Ein AfD-Vorsitzender mit dem Charme eines Kühlschranks passte nicht zu den emotional aufgeladenen Wutbürgern und Protestwählern, die sich in seiner Partei sammelten, meint Stephan Richter, Flensburger Tageblatt. Die „Alternative für Deutschland“ habe sich mit ihrem Personal selbst zerlegt.

Von Stephan Richter, Flensburger Tageblatt:

„Politik beginnt mit dem Betrachten der Wirklichkeit.“ So hat es der Sozialdemokrat Kurt Schumacher einst formuliert. Wer sich ein Bild von einer Partei verschaffen will, sollte indes zuerst ihr Personal betrachten. Das gilt gerade für neue politische Gruppierungen. Der Exodus bei der 2013 gegründeten „Alternative für Deutschland“ hat nicht nur etwas mit dem Rechts-Putsch gegen ihren Gründer Bernd Lucke und seine liberal-konservativen Gefolgsleute zu tun. Lucke selbst verkörperte von Anfang an den Widerspruch, der sich jetzt entlädt.

Der geschasste AfD-Vorsitzende strahlte den Charme eines Kühlschranks aus. Das passte nicht zu den emotional aufgeladenen Wutbürgern und Protestwählern, die sich in seiner Partei sammelten. Bernd Lucke war nie der charismatische Anführer der neuen Bewegung. Vielmehr gab er den Oberlehrer, der glaubte, alles im Griff zu haben. Dabei blieben ihm die Anhänger aus den unterschiedlichsten Lagern ebenso fremd, wie die Basis mit dem Professor an der Spitze nichts anfangen konnte.

Facettenreiche Piratenpartei

Partei-Neugründungen zehren gerade in der Aufbauphase von ihren Köpfen.

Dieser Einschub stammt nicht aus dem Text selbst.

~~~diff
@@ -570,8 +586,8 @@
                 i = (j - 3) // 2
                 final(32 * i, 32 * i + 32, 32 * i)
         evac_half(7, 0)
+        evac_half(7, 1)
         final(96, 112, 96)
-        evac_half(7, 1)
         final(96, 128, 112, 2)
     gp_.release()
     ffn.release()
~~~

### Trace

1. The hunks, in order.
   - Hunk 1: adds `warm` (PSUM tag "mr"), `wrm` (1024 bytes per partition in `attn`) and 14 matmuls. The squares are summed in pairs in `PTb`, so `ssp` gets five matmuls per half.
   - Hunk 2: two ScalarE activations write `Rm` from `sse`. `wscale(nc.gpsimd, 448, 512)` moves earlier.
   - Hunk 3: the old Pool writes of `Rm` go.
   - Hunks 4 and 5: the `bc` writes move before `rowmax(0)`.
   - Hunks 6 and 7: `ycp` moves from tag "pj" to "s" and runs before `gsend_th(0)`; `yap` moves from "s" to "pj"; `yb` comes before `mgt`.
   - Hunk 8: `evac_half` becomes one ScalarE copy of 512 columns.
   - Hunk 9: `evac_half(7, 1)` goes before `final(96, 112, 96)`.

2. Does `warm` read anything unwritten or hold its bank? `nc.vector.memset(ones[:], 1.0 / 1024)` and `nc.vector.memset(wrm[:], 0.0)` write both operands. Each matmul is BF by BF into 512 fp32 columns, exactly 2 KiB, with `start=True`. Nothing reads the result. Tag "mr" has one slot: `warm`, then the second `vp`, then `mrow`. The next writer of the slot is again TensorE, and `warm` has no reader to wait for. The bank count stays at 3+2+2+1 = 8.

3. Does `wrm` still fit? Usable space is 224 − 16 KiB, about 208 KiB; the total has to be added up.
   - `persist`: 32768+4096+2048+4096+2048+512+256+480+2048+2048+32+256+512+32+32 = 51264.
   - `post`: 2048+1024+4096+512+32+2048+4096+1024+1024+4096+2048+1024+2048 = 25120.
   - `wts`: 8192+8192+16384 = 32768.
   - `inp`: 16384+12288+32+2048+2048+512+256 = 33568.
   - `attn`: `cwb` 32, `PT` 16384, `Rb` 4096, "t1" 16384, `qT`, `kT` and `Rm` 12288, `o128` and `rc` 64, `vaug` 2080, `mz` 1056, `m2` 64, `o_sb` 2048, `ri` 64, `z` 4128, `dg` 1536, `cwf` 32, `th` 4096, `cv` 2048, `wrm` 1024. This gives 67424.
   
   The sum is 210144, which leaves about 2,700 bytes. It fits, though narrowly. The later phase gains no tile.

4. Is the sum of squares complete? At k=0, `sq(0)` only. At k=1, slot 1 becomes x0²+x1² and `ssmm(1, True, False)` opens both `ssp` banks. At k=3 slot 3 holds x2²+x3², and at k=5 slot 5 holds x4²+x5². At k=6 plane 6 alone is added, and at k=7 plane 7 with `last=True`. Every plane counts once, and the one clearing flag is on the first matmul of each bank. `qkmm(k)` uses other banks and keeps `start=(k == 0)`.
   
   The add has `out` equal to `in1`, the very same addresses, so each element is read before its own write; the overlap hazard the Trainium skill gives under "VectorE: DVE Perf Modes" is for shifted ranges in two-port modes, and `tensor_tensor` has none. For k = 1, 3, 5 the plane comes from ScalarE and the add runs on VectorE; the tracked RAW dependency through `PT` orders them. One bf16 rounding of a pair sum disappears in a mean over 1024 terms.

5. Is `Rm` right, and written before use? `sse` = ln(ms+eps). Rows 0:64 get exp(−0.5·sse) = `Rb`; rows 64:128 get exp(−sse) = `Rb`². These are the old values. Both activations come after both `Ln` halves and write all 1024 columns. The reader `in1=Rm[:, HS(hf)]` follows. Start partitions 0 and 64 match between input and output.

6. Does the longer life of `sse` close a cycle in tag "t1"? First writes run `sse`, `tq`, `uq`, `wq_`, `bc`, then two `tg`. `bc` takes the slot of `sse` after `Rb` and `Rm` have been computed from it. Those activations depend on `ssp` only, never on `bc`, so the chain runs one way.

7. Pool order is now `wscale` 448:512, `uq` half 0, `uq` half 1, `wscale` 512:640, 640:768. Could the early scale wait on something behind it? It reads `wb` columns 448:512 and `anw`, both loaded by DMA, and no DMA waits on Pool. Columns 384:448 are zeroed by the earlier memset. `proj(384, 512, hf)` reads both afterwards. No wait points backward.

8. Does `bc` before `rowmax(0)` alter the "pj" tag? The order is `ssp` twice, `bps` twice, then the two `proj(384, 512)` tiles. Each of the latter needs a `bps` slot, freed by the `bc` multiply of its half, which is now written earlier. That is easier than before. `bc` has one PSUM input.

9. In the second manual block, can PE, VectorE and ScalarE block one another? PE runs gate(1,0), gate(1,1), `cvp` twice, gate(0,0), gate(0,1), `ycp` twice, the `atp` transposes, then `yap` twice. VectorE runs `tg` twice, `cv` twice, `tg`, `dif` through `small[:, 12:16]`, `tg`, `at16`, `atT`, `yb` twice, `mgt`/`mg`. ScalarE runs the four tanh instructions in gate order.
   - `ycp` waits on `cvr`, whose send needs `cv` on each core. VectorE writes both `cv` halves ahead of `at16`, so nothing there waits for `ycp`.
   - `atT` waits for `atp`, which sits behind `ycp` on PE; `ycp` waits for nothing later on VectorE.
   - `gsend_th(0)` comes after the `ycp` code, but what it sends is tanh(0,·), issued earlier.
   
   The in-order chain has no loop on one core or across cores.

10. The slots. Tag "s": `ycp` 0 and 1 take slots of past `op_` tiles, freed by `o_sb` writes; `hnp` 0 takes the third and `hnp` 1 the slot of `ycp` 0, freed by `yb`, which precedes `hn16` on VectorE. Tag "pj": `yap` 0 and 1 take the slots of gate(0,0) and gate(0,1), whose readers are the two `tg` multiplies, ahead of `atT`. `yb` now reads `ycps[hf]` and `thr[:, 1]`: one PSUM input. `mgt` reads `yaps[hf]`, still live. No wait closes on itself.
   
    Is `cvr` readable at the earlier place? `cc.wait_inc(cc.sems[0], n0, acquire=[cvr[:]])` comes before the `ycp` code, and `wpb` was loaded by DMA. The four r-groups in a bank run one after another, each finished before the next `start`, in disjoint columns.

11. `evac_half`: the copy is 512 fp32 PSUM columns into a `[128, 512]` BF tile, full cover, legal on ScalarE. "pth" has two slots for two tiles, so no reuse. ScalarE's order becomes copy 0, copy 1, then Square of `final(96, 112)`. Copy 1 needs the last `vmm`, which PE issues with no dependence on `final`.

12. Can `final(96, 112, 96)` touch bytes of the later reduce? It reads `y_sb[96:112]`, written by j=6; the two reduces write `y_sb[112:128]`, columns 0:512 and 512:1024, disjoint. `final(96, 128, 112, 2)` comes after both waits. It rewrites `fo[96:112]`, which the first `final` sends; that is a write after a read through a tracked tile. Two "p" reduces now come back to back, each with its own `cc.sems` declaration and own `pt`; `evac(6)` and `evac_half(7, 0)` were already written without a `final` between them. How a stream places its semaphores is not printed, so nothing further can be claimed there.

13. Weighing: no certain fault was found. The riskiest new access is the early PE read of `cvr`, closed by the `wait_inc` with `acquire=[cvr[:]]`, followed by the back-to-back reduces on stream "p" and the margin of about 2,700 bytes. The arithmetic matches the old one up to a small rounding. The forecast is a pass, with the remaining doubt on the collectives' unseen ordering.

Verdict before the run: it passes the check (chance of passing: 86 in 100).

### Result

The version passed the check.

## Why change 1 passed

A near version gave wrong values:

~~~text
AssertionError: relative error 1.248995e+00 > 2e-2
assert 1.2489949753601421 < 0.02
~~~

Das gilt auch für die facettenreiche Piratenpartei. Nicht charismatische Spitzenkandidaten sorgten 2011 für deren überraschenden Einzug in das Berliner Abgeordnetenhaus. Wohl aber fiel deren Personal dadurch auf, dass es unverbraucht, authentisch und mit einer im Politikbetrieb unbekannten Frische und Originalität punktete. Trotzdem versanken die Piraten in der Bedeutungslosigkeit.

Ganz anders vor 14 Jahren die Ära der Schill-Partei in Hamburg. Der Gründer und Vorsitzende Ronald Schill war ein gnadenlos populistischer Selbstdarsteller, der ganz auf Emotionalität setzte. Er suggerierte den Menschen eine Wirklichkeit, die nur höchst begrenzt mit den tatsächlichen Verhältnissen zu tun hatte. Hamburg wurde als Drogensumpf und Hochburg des Verbrechens beschrieben, in dem seine Law and Order-Partei aufzuräumen versprach. Die Rechnung des Neulings ging auf, bis die Öffentlichkeit merkte, dass alles Fassade und nicht die Kriminalitätsbekämpfung, sondern Schill selbst das Problem war. Seine Partei ist Geschichte.

Bei Bernd Lucke erfolgte die Erosion genau umgekehrt. Die liberal-konservative AfD-Spitze, zu der auch der frühere BDI-Präsident Olaf Henkel gehörte, gab sich betont nüchtern und eher staatstragend. Mediale Inszenierungen, wie sie Schill liebte, blieben Lucke fremd. Die lieferte die Pegida mit ihren Aufmärschen.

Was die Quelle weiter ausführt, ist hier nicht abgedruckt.